• **Items from a data source**:

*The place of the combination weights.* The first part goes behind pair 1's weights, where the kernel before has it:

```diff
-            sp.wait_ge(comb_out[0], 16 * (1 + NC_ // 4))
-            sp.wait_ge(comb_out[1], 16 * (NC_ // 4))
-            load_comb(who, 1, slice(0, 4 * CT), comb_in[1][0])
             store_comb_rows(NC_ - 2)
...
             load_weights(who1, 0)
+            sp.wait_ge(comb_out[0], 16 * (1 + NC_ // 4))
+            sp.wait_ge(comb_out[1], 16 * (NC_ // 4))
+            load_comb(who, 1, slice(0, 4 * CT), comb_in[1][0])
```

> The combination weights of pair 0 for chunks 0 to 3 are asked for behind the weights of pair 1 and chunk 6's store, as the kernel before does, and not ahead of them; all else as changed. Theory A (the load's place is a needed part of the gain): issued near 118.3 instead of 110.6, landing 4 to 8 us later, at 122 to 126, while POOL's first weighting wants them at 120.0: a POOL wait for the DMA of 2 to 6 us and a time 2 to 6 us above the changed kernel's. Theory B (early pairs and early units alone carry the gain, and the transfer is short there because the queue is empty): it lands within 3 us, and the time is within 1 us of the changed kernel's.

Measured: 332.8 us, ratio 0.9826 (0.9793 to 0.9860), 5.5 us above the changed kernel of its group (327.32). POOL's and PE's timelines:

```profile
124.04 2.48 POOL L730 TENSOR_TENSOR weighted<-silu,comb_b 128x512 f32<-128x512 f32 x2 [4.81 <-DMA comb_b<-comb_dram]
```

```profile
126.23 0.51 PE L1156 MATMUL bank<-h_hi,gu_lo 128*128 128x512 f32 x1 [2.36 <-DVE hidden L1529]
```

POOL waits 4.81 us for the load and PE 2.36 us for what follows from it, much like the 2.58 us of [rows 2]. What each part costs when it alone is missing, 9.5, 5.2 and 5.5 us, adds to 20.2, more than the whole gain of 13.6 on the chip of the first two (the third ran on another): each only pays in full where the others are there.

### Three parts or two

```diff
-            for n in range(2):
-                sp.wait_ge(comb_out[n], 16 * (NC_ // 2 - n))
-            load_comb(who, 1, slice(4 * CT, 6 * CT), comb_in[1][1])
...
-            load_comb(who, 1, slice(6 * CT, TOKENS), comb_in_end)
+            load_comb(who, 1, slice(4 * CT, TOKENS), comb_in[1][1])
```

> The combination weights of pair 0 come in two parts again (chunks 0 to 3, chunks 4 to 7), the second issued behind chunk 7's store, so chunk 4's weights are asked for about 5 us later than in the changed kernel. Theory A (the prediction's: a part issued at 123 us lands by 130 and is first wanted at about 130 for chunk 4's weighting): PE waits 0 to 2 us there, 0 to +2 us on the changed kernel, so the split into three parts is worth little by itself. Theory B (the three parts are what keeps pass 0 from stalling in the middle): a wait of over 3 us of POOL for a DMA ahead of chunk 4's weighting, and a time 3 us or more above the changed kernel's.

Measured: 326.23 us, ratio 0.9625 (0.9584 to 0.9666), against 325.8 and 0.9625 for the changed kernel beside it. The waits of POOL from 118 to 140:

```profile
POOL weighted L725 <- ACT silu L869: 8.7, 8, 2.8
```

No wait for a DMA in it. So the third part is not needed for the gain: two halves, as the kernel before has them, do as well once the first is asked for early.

• **What needs to be done**:
Your task is to count the lines of the records that contain "where". Answer with only that number.

• **Written response**:
2